Son dönemde ülke genelinde yaşanan gıda zehirlenmelerinin ardı arkası kesilmezken, gıda kaynaklı hastalıklardaki artış da dikkatlerden kaçmıyor.

Bu durumun temel sebebi ise gözünü para hırsı bürümüş bazı kişilerin, bu uğurda halk sağlığını hiçe saymaları. Ki şehrimizde geçtiğimiz günlerde yaşanan bir hadise, bu durumu bir kez daha gözler önüne serdi.

Evet efendim; Eskişehir’in Çifteler ilçesinde kaçak olarak çalışan bir işletmeye yapılan baskın neticesinde, 215 kg at etinin ele geçirilmesinden söz ediyoruz.

***

İnsanın kanını donduran bir olay olmakla birlikte, bir bakıma malumun ilamı da diyebiliriz. Çünkü sektör temsilcilerinin de hak vereceği üzere, özellikle kırmızı et piyasasında dönen dolaplar saymakla bitmez.

Göçük olarak ifade edilen hasta hayvanlardan tutun, dış kesim olarak tabir edilen kaçak hayvan kesilmesine kadar neler yaşanıyor neler…

***

Nitekim güvenilir gıdaya erişebilmenin önemi her geçen gün daha da artarken, temel besin maddelerinin başında gelen kırmızı et konusunda yaşanan bu olumsuzlukların önüne geçebilmek için tüm şehirlerde mezbaha olarak da ifade edilen modern kesimhanelerin kurulması gerekiyor.
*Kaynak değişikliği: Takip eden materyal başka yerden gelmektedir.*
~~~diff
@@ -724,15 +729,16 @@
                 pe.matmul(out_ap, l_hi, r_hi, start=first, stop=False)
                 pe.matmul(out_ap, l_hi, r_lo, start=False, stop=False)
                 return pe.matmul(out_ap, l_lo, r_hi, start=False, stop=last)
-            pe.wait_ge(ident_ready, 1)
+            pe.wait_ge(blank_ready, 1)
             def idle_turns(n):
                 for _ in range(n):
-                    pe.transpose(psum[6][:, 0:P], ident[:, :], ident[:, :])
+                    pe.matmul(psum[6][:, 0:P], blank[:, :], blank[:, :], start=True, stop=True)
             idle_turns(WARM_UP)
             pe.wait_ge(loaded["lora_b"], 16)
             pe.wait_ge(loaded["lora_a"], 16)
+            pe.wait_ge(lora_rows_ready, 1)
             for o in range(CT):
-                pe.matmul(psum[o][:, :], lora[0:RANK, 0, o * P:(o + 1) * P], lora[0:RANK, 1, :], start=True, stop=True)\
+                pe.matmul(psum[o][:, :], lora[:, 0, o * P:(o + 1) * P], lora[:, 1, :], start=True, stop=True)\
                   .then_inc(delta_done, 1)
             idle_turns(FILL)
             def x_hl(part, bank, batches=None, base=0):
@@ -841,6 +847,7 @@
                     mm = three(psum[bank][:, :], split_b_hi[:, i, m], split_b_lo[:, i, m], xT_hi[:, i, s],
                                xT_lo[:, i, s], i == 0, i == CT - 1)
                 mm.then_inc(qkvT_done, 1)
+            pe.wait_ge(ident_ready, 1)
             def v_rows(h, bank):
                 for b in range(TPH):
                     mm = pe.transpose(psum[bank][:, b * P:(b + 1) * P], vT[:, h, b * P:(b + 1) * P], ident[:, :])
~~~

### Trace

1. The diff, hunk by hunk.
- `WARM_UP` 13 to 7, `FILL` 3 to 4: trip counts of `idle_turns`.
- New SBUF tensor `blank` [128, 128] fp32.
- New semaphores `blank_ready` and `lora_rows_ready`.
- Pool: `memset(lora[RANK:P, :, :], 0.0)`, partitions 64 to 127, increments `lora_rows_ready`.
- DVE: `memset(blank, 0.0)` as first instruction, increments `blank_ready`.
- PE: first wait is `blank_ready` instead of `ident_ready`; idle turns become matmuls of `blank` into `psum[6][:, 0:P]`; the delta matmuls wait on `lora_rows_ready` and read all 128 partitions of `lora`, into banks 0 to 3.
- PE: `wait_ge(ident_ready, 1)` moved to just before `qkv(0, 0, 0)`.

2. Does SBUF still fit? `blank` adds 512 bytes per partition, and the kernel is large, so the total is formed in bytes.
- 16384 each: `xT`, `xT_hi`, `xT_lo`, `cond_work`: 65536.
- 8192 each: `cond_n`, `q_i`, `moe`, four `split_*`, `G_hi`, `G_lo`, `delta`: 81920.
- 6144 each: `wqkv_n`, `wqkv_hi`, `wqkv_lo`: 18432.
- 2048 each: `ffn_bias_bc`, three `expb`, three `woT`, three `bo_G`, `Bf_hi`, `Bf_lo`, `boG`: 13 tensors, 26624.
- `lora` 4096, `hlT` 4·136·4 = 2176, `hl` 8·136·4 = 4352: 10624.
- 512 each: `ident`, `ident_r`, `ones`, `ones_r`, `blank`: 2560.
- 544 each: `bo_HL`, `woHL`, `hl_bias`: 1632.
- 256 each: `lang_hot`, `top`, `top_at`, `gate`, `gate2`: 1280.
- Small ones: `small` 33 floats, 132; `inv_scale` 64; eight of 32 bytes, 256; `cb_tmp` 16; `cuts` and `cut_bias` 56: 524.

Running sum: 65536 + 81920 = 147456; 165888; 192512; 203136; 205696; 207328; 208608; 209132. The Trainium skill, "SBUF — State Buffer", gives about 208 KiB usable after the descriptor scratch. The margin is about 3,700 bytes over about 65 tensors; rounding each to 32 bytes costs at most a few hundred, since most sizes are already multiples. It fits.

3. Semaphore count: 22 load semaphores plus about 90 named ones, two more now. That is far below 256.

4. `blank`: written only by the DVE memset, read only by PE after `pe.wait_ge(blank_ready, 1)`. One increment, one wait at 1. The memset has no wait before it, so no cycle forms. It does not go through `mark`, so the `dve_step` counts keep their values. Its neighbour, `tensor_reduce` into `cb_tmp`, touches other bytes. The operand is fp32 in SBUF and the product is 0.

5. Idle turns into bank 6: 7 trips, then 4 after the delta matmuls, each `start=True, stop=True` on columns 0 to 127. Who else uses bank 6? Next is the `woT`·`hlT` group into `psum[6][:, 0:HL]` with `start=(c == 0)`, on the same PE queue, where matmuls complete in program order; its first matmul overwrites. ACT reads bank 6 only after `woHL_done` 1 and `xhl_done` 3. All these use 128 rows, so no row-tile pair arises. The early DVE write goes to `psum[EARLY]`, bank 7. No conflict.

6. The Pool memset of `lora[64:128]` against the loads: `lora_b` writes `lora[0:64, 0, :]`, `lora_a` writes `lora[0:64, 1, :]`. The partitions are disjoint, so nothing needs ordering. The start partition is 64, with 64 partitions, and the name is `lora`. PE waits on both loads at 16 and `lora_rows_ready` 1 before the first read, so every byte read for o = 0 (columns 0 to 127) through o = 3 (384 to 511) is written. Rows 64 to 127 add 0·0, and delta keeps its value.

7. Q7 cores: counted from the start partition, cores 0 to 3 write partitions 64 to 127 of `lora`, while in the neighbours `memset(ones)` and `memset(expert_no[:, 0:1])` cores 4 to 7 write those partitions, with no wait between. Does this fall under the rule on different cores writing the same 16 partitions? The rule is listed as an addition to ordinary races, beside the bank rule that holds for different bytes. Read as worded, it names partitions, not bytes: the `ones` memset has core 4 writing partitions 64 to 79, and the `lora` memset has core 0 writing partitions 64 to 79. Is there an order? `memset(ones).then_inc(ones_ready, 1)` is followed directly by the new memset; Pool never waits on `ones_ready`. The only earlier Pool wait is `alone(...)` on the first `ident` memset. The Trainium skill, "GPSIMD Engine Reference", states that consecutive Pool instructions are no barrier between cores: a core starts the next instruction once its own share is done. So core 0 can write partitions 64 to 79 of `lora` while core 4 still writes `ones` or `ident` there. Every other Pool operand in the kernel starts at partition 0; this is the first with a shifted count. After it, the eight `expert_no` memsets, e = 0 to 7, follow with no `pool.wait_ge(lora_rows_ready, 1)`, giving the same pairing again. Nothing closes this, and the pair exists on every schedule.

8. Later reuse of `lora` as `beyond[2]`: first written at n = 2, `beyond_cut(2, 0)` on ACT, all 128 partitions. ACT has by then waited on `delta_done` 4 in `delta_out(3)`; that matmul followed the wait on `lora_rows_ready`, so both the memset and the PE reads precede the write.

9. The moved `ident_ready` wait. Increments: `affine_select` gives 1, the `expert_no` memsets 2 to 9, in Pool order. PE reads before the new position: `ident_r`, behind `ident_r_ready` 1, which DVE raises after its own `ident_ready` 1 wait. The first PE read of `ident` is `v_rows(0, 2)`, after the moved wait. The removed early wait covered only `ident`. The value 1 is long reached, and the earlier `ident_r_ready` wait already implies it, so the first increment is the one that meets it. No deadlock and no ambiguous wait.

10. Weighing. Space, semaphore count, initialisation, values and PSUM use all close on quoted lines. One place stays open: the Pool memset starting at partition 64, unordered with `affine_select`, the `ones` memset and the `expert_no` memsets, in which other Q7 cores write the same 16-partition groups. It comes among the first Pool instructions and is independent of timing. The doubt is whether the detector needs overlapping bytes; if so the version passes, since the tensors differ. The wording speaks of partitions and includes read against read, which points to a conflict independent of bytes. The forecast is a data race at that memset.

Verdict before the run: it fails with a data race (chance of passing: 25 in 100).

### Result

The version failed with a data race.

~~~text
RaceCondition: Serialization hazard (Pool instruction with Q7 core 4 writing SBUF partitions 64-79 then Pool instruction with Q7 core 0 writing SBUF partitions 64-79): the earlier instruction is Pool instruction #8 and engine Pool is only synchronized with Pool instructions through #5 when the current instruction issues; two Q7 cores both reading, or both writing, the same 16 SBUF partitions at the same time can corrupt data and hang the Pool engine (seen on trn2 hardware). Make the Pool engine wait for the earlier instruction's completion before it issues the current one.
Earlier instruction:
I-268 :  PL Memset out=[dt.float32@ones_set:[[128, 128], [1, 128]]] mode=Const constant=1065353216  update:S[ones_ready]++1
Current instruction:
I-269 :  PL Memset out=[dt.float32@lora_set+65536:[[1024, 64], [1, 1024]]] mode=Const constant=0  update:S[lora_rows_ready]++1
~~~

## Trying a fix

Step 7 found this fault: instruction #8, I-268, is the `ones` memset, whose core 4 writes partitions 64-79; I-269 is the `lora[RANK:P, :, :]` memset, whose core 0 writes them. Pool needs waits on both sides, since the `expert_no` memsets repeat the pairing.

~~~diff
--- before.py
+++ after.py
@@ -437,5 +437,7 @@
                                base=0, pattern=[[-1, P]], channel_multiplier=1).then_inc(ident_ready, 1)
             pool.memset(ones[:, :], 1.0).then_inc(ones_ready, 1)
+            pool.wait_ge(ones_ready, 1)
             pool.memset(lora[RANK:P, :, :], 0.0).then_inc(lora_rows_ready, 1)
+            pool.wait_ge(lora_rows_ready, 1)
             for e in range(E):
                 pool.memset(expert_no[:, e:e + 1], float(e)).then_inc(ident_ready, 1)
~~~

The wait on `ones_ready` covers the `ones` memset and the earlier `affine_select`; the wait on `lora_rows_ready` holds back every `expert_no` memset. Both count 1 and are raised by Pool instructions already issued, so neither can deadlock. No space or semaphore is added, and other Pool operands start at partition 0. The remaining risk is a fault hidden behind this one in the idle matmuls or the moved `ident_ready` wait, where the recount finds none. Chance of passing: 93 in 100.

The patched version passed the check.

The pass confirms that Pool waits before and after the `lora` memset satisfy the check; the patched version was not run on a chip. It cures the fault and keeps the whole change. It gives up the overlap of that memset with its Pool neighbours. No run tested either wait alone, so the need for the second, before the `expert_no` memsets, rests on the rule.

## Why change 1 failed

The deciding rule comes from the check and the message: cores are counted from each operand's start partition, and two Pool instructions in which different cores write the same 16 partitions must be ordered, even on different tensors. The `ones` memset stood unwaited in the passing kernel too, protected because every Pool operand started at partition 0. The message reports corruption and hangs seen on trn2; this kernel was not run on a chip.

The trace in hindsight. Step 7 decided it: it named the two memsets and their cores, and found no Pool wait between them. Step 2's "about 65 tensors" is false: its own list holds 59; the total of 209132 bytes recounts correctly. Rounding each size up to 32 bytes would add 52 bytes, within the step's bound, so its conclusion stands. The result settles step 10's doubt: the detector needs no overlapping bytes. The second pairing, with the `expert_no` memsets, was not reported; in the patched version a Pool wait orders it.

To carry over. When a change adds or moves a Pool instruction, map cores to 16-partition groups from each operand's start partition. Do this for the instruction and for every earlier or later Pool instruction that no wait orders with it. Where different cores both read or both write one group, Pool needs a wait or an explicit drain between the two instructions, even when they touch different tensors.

Bu konuda görev ise elbette belediyelere düşüyor.

Ne var ki yıl olmuş 2026, Eskişehir Büyükşehir Belediyesi hala bir mezbaha yapabilmiş değil.

Evet efendim; Yılmaz Büyükerşen’in 25 yıllık belediye başkanlığı sürecinde ihmal edilmiş hayati bir konudan söz ediyoruz.

Sayın Büyükerşen;

Senfoni orkestrasına bütçe ayırmış,

Çekirdek çitleyen eşek heykeli yapmış,

Tozun toprağın ortasına çakma bir plaj açmış,

Ama Eskişehirlilerin sağlığı için oldukça büyük önem arz eden bir kesimhane yapmaya, her nedense gerek duymamış. Hatta vakti zamanında iyi kötü bir belediye mezbahamız vardı, tutmuş onu da kapatmış.

***

Şimdilerde ise Çifteler ilçesinde yaşanan bu vahim hadisenin ardından, Eskişehir’in bir belediye mezbahasına sahip olmasının önemi, kuşkusuz ki çok daha iyi anlaşılıyor.

Ve bu konuda tüm ümidimiz, Büyükşehir Belediye Başkanı Ayşe Ünlüce’de.

Tamam; seçim öncesi Eskişehir’e mezbaha yapma sözü veren Ayşe Ünlüce’nin, yerel yönetimlerin mali kaynaklarının kısıtlandığı ve SGK prim borçları başta olmak üzere önceki dönemlerden devreden pek çok mali yükü omuzlamak zorunda kaldığı bir dönemde, böylesi yüksek maliyetli bir projeyi hayata geçirebilmesinin kolay olmadığını elbette çok iyi biliyoruz.

Ne var ki çok zaman maharet, zoru başarabilmekte.

Nitekim Başkan Ünlüce’yi, farklı kılan da aslında tam olarak bu değil mi?

Yorum sizlerin.

Bendeniz yarın yine buradayım.

Beklerim efendim…

GÜNÜN SÖZÜ:

Milyonlarca insan elmanın düştüğünü gördü; ancak nedenini soran kişi Newton’du.